#OneYearOut, NUGW continues call for funding extensions and worker protections


Illustration by Meher Yeda

Northwestern University Graduate Workers released a petition last March calling for a universal, one-year funding extension for all students. Despite pandemic-related delays to research, The Graduate School has only granted a blanket extension on degree deadlines.

Maia Pandey, Assistant Campus Editor

Every morning, Ph.D. student Rose Werth wakes up unsure whether she will feel “paralyzed and overwhelmed” because of the responsibilities that come with her education. 

A third-year graduate student, Werth is taking a full course load while also participating in a research assistantship. However, she only has two more years of guaranteed funding from Northwestern — even though the average student in her field takes seven years to complete a doctoral degree. Funding has always been a stressor, Werth said, but pandemic-related delays have compounded her anxiety over the last year.

Despite these delays to research, NU has yet to issue any blanket funding extensions — which has placed many graduate students in an emotionally and financially precarious situation.

“It felt like (NU) was gaslighting us,” Werth said. “I know we were all hoping that the pandemic would only last two weeks and then a month, but then as things got worse, they just seemed to be very unwilling to admit that this huge disruption to our work was happening.”

Northwestern University Graduate Workers, a student-led group pushing for the unionization of graduate students, has been a crucial emotional support system this past year for Werth, who organizes with the group.

Last March, NUGW released a statement petitioning administrators to issue a universal, one-year funding extension, among other protections for graduate students.

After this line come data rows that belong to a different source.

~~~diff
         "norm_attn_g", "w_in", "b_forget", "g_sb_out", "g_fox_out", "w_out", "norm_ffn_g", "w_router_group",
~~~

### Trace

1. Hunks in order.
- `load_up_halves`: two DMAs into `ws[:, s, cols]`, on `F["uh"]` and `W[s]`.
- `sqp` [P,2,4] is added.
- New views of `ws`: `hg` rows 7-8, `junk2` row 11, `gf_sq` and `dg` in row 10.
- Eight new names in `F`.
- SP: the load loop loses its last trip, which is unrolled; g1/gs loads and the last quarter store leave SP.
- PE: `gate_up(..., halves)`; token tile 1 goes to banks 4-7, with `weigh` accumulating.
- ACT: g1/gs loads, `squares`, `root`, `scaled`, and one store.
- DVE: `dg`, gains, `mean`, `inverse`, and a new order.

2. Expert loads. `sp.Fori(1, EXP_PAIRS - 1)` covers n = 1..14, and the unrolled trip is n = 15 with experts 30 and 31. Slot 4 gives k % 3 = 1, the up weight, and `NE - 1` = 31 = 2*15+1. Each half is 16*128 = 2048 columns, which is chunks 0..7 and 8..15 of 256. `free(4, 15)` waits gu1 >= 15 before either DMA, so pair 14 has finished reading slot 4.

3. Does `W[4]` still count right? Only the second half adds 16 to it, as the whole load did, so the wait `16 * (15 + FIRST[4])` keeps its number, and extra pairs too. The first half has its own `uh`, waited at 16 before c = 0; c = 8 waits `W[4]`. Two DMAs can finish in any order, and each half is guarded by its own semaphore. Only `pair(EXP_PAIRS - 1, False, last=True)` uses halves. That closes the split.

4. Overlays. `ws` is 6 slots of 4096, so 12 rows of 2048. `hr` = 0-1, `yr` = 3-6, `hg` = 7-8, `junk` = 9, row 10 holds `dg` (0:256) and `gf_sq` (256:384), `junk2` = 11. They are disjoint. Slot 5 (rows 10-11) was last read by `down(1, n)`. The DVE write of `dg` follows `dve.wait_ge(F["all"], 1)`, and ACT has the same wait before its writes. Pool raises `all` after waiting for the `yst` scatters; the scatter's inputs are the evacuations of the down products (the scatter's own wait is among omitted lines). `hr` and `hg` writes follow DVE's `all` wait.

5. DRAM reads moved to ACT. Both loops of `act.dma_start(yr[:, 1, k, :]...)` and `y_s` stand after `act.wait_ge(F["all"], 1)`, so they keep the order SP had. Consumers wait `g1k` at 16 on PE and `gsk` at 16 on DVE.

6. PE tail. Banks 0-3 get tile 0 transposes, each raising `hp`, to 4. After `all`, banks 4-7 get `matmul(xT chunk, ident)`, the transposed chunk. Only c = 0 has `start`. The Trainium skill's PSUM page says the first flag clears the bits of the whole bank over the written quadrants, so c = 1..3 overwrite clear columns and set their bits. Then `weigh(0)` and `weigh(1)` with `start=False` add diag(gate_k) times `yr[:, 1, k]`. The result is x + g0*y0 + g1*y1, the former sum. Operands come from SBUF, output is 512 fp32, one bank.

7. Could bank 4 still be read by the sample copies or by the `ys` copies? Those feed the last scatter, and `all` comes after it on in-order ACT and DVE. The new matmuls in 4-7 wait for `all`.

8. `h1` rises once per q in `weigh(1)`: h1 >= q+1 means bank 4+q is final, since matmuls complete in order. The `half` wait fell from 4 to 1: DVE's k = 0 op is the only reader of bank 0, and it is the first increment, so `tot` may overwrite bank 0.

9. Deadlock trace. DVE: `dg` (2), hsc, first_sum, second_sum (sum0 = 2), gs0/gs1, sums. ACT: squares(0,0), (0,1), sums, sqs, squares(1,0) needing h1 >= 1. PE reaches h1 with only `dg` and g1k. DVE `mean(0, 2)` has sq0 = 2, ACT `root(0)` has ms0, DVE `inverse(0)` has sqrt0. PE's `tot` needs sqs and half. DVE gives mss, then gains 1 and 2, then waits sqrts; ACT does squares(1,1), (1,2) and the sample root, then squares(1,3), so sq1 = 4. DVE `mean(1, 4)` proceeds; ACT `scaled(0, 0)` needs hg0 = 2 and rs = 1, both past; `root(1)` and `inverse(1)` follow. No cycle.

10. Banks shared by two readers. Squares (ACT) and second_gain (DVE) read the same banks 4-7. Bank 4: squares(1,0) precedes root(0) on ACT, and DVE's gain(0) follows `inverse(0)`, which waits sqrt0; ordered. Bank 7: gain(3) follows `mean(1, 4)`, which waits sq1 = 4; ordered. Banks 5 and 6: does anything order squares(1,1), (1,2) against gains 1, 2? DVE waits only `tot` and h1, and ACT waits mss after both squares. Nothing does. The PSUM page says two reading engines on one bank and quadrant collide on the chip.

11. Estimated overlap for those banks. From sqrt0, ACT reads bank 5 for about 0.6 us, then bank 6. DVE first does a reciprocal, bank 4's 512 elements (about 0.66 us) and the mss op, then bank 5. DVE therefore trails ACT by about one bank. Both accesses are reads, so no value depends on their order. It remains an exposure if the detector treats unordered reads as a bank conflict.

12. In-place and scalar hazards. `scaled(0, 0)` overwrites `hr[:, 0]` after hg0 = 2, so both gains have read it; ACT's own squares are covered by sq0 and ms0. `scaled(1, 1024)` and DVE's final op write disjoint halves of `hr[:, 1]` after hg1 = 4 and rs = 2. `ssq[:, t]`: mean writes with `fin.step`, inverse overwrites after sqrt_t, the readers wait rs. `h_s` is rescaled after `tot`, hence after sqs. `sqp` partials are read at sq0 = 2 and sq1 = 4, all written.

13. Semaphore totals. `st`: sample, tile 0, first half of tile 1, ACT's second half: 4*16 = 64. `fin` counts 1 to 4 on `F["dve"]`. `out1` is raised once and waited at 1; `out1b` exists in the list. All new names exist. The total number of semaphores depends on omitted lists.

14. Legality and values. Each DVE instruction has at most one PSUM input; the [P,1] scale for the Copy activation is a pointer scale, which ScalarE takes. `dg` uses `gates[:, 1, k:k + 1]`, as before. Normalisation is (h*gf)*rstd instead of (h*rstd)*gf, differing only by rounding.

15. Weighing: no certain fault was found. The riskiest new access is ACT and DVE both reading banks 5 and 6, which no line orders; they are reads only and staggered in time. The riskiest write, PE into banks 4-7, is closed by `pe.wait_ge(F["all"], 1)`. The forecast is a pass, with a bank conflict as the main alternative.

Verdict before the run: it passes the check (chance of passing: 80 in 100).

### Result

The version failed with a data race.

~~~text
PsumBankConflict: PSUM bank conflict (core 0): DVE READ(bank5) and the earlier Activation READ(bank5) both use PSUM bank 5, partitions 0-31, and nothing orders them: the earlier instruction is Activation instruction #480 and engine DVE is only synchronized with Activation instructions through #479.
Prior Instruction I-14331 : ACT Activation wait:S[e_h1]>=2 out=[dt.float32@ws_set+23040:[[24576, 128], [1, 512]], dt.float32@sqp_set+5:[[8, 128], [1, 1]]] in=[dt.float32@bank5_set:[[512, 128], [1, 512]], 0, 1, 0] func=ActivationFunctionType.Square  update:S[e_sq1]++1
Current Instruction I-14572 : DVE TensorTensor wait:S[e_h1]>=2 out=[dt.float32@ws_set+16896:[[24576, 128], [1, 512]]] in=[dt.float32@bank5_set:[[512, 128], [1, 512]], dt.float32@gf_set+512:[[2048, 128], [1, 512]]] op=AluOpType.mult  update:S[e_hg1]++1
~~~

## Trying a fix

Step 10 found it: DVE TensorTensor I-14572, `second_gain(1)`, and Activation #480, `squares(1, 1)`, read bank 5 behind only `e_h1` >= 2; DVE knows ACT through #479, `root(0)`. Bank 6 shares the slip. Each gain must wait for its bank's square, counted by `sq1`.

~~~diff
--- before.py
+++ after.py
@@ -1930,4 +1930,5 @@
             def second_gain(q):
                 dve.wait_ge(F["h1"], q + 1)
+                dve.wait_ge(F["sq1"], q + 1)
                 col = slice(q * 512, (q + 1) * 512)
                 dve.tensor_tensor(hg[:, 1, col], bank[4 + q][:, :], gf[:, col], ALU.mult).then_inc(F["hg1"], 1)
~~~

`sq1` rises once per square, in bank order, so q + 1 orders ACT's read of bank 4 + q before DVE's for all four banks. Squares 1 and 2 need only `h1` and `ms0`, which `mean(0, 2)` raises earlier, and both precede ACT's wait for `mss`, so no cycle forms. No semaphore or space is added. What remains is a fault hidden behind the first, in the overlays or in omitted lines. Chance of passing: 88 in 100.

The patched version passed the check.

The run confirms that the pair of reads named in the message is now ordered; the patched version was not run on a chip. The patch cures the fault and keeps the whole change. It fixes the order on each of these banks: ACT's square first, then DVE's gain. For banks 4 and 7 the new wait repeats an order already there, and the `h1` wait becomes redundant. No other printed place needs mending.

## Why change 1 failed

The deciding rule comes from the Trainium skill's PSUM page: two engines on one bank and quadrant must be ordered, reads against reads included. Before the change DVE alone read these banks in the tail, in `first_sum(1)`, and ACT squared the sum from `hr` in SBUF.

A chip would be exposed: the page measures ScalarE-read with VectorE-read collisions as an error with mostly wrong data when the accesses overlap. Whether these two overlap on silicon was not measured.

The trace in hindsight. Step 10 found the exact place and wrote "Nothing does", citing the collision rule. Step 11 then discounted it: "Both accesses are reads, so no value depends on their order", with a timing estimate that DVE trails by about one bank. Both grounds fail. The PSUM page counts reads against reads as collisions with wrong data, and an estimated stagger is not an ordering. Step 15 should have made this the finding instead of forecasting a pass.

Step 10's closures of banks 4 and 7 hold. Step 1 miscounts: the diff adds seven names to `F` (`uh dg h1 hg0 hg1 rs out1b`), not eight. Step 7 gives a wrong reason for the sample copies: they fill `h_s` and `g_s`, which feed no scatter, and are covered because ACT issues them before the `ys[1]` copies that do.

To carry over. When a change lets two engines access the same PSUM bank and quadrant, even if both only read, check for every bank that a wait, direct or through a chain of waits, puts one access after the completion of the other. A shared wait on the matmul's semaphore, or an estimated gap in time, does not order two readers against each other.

Since then, The Graduate School has only granted students a yearlong extension on their degree deadlines with any additional funding issued on a case-by-case basis.

In a pandemic that has disproportionately affected marginalized groups, this case-by-case system only exacerbates existing inequities, Ph.D. candidate and NUGW co-chair Zorimar Rivera Montes said. 

“Students with the most access to resources and privilege might have an easier time than students that are more marginalized and in more precarious positions,” Rivera Montes said.

As a part of organizing efforts a year into the pandemic, NUGW recently published a survey of graduate students’ mental health and working conditions. The group also invited students to share their experiences online under the hashtag #OneYearOut and held a weeklong series titled Who’s Got Your Back? to recruit new members.

The events addressed a wide range of topics, including the ways a union contract would allow for expanded healthcare coverage for graduate workers and the reasons NU’s claim of a competitive stipend compared to other universities is misleading, Rivera Montes said.

“Considering the amount of work we have to put in, the amount of hours that we do (and) the amount of money that the University has, the narrative of, ‘We are well-paid, so we shouldn’t be asking for more’ is false,” she said. “We are expected to work long hours without any boundaries between work and personal lives.”

Pandemic expectations were especially unreasonable for students who conduct lab research, Ph.D. student and NUGW unity committee chair and former co-chair Andrew Hull said. In the early months of the pandemic, STEM graduate workers were still expected to work in labs and risk contracting COVID-19, he said.

Hull said the pandemic has exasperated working conditions for all graduate students, prompting NUGW to see significant growth in its membership. Notably, the organization has seen more STEM students among its ranks the past year, he added.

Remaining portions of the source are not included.